1. Build once, deploy everywhere
2. Everything in code (pipeline as code)
3. Keep pipelines fast (under 10 minutes)
4. Fail fast, fail loudly
5. Never skip security
6. Immutable artifacts only
7. Automate everything (except approval)
8. Monitor deployments actively
9. Practice rollbacks regularly
10. Secure the pipeline itself
1. Build Once, Deploy Everywhere
The single most important rule of CI/CD. Never rebuild your application for different environments.

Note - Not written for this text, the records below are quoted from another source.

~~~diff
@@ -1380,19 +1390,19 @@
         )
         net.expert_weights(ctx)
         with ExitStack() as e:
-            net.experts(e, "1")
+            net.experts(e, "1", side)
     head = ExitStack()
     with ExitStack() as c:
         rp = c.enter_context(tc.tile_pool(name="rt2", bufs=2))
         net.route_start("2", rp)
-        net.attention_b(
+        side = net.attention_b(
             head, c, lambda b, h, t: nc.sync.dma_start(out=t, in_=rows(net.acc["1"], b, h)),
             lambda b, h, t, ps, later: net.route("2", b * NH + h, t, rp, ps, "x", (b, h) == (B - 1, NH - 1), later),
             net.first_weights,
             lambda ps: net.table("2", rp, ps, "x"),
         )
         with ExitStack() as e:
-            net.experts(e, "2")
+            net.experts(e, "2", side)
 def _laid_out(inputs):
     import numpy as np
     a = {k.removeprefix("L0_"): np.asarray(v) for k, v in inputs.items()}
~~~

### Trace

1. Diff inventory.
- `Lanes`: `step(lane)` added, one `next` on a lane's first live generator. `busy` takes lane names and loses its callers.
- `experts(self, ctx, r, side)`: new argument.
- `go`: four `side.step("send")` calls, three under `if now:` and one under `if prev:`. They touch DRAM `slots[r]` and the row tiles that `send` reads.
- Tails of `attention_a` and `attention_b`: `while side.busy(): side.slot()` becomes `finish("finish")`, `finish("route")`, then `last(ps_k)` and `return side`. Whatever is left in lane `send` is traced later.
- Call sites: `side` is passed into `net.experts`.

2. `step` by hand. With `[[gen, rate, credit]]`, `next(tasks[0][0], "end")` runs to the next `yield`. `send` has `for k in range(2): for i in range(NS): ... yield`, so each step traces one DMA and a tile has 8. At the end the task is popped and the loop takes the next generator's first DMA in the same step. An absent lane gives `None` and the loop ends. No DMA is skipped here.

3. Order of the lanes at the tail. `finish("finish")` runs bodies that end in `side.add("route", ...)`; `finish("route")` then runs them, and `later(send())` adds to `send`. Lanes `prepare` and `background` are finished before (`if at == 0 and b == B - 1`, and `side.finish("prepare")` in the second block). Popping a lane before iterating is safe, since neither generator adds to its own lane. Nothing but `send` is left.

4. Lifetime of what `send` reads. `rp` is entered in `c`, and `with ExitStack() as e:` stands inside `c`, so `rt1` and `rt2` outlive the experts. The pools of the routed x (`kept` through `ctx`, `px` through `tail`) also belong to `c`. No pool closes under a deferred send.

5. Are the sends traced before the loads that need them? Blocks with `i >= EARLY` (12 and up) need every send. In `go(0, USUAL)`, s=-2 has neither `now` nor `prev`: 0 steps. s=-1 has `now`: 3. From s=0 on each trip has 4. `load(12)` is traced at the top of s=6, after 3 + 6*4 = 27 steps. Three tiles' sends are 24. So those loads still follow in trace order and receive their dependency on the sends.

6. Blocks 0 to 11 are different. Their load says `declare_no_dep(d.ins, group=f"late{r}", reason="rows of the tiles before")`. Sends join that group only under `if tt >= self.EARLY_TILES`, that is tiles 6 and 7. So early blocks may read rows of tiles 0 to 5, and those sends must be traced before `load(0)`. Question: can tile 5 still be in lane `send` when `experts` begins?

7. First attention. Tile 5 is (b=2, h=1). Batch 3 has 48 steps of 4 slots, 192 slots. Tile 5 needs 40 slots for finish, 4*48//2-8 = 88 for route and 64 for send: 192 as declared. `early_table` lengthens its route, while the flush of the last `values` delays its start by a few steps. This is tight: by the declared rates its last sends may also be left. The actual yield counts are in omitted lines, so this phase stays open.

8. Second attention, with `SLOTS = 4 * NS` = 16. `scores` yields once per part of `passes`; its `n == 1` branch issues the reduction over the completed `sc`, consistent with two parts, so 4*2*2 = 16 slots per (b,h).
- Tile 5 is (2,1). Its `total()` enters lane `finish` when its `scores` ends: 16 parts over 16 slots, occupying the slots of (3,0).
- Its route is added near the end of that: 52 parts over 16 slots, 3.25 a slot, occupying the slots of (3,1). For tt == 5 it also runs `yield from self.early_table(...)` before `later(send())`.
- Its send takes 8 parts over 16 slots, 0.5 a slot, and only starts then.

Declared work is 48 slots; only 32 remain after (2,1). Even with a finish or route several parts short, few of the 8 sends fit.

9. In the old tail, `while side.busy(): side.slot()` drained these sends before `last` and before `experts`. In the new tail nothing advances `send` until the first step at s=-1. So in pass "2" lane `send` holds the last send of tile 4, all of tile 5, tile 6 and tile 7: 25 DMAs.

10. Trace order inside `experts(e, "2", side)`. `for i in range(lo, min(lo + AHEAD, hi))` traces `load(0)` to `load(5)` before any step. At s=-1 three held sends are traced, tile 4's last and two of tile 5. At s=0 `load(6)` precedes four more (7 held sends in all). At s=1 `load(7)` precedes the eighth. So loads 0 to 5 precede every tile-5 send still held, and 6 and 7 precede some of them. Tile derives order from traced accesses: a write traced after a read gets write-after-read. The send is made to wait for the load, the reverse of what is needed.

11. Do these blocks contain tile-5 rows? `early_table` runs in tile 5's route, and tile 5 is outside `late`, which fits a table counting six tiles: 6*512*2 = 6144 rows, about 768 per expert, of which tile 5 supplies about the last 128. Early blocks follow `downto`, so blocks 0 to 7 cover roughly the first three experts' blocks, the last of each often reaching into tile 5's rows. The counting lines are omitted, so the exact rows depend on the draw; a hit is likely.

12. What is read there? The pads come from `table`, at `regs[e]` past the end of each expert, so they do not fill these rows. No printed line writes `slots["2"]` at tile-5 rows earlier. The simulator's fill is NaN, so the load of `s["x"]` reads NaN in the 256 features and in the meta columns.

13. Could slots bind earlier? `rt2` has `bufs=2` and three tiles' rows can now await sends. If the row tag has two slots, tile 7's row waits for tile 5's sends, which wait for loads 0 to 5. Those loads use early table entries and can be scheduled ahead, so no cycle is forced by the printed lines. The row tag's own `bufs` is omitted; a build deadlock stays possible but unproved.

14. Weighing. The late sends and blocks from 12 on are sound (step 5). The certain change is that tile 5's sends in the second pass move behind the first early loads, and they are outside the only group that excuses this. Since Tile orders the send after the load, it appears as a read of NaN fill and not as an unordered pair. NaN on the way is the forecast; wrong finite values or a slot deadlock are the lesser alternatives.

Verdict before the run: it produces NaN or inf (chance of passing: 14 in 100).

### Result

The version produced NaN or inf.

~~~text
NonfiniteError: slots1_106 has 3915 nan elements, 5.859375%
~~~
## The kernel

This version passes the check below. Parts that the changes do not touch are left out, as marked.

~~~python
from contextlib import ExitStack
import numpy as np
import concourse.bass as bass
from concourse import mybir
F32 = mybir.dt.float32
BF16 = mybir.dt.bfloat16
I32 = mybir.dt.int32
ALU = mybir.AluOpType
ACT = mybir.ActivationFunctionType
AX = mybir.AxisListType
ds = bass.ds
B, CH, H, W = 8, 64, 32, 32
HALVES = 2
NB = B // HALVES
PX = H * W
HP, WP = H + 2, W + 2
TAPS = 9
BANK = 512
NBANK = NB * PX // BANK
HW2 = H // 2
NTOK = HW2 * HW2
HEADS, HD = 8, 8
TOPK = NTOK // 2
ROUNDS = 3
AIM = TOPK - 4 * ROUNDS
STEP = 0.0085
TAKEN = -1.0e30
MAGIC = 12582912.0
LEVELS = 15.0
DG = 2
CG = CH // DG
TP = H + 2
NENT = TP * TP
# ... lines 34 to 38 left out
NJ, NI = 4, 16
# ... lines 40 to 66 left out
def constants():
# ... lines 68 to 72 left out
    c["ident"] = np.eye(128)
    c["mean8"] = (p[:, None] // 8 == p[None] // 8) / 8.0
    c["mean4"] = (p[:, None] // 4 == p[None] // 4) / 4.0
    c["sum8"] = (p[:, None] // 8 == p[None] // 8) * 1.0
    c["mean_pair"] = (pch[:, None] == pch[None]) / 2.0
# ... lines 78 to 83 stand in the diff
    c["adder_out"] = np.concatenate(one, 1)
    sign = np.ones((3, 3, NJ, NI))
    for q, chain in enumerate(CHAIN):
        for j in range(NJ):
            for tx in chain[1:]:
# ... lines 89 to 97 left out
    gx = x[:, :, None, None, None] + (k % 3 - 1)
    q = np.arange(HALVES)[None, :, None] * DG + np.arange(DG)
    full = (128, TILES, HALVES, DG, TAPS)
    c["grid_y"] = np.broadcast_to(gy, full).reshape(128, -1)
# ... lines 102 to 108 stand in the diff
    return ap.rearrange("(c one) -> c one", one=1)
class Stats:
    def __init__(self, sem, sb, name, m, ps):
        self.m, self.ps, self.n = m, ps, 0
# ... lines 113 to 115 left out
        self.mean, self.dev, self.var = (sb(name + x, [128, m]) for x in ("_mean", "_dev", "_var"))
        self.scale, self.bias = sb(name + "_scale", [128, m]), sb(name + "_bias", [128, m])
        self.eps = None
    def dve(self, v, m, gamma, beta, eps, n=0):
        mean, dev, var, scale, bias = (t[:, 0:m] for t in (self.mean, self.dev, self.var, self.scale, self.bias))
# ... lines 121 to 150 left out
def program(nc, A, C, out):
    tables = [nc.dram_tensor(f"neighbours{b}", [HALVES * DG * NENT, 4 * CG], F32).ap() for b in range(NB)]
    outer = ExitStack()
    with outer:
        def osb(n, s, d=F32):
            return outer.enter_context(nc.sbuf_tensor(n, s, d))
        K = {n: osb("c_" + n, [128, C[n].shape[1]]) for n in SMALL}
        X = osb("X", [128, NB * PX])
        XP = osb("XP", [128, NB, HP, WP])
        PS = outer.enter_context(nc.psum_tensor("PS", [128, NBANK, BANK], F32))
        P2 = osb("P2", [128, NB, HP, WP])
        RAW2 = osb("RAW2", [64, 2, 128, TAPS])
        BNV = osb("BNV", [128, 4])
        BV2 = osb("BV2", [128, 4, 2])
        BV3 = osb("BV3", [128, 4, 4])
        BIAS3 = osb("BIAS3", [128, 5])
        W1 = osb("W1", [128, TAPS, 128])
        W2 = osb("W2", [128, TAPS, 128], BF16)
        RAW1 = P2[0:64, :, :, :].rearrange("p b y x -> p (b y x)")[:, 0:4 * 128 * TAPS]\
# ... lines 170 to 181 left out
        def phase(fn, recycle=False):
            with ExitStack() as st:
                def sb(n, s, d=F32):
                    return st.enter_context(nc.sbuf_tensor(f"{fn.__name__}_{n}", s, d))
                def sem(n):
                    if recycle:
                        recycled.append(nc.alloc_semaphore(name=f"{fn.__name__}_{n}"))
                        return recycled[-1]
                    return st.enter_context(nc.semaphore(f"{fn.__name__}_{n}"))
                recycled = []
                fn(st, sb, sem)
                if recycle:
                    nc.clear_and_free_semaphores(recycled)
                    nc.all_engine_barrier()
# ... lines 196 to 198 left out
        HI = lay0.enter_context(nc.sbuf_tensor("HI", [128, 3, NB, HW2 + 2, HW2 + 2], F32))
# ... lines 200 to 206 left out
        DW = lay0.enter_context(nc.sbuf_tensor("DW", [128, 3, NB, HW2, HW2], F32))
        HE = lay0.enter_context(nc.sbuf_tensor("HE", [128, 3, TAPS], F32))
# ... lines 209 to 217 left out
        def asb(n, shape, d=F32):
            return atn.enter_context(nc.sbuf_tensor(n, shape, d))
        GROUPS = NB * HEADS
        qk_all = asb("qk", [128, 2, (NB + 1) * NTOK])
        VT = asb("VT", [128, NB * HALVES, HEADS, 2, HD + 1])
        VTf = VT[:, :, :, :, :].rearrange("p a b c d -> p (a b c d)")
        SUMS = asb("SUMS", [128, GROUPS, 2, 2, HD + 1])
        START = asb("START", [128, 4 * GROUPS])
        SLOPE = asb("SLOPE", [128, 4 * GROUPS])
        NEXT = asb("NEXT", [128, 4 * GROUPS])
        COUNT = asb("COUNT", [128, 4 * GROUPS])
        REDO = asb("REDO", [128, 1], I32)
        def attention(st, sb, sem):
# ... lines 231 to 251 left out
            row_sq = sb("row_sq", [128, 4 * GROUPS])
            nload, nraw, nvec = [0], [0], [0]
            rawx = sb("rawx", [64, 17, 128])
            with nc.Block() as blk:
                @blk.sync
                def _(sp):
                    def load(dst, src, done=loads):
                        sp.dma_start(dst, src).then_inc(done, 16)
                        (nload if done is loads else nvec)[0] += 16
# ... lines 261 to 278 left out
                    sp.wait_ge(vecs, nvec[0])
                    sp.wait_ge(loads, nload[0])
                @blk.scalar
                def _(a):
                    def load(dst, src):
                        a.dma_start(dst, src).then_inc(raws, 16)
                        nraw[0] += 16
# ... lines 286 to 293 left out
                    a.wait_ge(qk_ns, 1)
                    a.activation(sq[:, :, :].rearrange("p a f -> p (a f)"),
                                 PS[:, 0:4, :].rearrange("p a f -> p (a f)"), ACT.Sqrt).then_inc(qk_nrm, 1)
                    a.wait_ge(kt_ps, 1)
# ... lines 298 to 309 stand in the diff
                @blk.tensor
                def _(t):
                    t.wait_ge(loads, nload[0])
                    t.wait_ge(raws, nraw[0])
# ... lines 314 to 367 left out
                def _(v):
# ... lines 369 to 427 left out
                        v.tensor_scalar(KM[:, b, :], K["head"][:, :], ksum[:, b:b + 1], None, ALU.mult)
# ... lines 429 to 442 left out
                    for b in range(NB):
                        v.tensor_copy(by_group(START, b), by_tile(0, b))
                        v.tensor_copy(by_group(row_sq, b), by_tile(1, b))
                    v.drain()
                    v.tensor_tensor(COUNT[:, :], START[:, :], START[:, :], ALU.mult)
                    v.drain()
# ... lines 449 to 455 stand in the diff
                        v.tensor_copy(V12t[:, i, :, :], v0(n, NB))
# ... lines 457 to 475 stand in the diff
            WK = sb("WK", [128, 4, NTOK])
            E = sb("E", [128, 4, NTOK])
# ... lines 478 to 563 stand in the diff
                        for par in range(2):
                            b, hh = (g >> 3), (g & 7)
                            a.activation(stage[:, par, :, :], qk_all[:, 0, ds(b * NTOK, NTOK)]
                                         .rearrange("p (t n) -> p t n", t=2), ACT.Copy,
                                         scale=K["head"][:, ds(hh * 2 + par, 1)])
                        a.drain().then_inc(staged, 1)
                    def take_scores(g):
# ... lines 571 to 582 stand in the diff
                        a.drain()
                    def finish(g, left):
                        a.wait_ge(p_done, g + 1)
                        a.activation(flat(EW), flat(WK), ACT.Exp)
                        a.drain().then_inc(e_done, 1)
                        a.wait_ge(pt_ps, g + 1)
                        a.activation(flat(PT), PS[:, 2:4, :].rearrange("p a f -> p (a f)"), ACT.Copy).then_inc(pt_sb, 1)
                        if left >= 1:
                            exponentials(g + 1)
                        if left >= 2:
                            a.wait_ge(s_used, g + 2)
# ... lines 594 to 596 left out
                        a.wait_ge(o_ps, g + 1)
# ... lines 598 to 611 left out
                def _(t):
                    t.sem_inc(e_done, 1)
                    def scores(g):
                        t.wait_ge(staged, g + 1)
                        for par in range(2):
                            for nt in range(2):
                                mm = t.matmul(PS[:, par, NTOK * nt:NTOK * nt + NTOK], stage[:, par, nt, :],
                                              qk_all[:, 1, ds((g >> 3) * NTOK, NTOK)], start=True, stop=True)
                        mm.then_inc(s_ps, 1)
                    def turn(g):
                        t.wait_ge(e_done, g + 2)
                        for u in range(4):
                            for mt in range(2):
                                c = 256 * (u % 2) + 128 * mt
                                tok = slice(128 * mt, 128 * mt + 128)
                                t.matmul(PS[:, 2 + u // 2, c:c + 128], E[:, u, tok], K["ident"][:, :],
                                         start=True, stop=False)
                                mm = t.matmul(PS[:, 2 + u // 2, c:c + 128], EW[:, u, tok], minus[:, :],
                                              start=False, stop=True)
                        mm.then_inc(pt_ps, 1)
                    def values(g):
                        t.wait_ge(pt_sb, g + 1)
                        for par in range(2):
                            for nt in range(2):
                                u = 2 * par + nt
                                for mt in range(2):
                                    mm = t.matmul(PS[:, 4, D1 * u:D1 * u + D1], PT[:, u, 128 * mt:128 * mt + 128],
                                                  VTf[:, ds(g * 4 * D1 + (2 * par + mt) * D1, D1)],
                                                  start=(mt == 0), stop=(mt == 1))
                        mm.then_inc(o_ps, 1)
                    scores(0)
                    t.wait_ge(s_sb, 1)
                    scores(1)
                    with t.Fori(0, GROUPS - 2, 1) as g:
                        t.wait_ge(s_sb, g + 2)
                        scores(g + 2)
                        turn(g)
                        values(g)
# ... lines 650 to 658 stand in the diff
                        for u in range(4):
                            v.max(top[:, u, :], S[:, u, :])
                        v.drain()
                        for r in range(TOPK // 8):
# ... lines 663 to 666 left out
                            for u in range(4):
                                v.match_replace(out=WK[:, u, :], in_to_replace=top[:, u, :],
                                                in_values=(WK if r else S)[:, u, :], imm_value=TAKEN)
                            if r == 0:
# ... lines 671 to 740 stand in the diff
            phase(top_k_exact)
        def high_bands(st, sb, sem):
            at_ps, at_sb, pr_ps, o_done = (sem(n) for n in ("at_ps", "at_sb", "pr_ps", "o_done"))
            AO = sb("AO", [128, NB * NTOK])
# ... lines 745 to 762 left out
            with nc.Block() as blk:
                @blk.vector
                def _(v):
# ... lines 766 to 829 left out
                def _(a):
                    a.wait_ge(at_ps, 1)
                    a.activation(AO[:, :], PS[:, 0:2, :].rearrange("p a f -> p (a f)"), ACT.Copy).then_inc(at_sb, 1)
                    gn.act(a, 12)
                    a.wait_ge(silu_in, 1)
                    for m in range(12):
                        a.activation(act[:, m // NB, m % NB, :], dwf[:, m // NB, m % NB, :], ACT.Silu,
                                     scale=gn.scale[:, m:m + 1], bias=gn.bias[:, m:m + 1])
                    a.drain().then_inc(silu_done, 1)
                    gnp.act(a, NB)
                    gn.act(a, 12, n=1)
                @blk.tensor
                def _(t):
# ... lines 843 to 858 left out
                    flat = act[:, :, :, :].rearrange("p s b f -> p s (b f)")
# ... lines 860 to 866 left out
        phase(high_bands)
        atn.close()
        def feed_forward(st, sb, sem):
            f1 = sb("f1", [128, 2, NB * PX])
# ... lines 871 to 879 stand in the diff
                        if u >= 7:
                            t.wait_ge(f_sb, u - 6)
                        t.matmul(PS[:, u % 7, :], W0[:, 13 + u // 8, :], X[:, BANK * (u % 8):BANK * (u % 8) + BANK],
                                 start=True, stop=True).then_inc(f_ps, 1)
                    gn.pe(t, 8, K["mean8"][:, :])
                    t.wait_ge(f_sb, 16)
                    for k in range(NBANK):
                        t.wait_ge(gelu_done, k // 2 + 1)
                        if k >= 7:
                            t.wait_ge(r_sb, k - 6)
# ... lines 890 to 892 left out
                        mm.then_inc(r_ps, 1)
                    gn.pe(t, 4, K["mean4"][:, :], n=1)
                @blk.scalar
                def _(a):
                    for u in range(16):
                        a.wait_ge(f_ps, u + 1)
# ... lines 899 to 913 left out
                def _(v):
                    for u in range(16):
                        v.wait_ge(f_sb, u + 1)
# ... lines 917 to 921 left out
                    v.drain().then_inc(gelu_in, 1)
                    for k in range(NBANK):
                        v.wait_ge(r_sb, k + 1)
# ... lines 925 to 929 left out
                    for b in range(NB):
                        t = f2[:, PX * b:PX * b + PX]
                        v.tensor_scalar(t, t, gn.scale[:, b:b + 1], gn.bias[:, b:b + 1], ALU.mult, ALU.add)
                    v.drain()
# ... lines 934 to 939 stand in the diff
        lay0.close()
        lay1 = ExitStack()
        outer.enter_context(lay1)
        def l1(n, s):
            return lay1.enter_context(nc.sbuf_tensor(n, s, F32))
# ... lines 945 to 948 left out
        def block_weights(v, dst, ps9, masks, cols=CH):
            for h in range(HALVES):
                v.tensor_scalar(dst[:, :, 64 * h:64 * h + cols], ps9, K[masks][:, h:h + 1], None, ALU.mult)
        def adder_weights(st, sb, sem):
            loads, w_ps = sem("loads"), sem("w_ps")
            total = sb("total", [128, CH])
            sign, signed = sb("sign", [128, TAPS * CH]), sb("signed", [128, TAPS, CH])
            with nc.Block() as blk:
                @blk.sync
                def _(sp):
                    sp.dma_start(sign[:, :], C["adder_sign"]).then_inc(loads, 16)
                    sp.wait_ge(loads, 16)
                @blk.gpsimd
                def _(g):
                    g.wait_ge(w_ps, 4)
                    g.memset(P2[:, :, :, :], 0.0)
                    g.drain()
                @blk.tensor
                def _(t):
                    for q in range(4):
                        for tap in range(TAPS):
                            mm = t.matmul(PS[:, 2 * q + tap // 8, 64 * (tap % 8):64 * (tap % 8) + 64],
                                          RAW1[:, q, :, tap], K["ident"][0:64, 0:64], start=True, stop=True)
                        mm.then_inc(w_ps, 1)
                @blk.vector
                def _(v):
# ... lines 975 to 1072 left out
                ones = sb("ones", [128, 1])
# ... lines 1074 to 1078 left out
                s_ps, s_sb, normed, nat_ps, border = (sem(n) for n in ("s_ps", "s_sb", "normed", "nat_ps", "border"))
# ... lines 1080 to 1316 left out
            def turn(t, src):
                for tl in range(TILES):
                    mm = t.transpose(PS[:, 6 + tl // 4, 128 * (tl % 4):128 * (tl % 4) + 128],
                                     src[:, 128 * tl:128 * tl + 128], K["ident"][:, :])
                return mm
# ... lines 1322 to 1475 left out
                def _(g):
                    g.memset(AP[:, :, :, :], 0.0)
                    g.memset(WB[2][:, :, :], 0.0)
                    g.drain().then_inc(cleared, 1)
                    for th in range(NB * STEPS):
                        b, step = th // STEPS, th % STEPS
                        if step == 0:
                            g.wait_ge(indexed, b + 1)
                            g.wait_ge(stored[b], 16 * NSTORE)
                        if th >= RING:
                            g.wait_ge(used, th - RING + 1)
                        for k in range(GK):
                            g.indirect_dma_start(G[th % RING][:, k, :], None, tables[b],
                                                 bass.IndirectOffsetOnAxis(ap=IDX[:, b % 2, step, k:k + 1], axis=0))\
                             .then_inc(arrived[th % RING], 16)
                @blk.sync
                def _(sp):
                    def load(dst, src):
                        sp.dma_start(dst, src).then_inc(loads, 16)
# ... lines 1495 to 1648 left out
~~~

Build once, then deploy the same artifact to staging, pre-production, and production.
❌ Wrong: Build Per Environment
# BAD: Building separately for each environment
deploy-staging:
steps:
- run: npm run build # Build #1 for staging
- run: docker build -t myapp:staging .
- run: kubectl apply ...
deploy-production:
steps:
- run: npm run build # Build #2 for production ← DIFFERENT BINARY!
- run: docker build -t myapp:production .
- run: kubectl apply ...Problem: Build #1 and Build #2 might produce different results due to timing, dependency updates, or environment differences.
✅ Correct: Build Once, Deploy Same Artifact
# GOOD: Build once, deploy the exact same artifact everywhere
build:
steps:
- run: npm run build
- run: docker build -t myapp:${{ github.sha }} .
- run: docker push myapp:${{ github.sha }}
deploy-staging:
needs: build
steps:
- run: kubectl set image deployment/myapp myapp=myapp:${{ github.sha }} -n staging
deploy-production:
needs: deploy-staging
steps:
- run: kubectl set image deployment/myapp myapp=myapp:${{ github.sha }} -n production
# ← EXACT same image as staging ✅Environment-Specific Configuration
Use environment variables or ConfigMaps/Secrets for per-environment configuration — never bake configuration into the artifact:
# Kubernetes ConfigMap per environment
apiVersion: v1
kind: ConfigMap
metadata:
name: myapp-config
namespace: staging # or production
data:
DATABASE_URL: "postgres://staging-db:5432/myapp"
LOG_LEVEL: "debug"
API_URL: "https://staging-api.myapp.com"
---
# Production uses different values, same image
apiVersion: v1
kind: ConfigMap
metadata:
name: myapp-config
namespace: production
data:
DATABASE_URL: "postgres://prod-db:5432/myapp"
LOG_LEVEL: "warn"
API_URL: "https://api.myapp.com"2. Pipeline as Code
Your pipeline definition must live in version control, alongside the application code. Never configure pipelines through a web UI.
Why Pipeline as Code?
| Click-Based (UI) | Pipeline as Code |
|---|---|
| Not reproducible | Fully reproducible |
| No history/audit trail | Git history shows all changes |
| Can't code-review | Pull requests for pipeline changes |
| One person knows the config | Team-visible and documented |
| Disaster = rebuild from memory | Disaster = git clone + done |
File Convention by Tool
GitHub Actions: .github/workflows/ci.yml
GitLab CI: .gitlab-ci.yml
Jenkins: Jenkinsfile
CircleCI: .circleci/config.yml
Azure Pipelines: azure-pipelines.yml
Organized Workflow Structure
.github/
└── workflows/
├── ci.yml # Lint, build, test (on every PR)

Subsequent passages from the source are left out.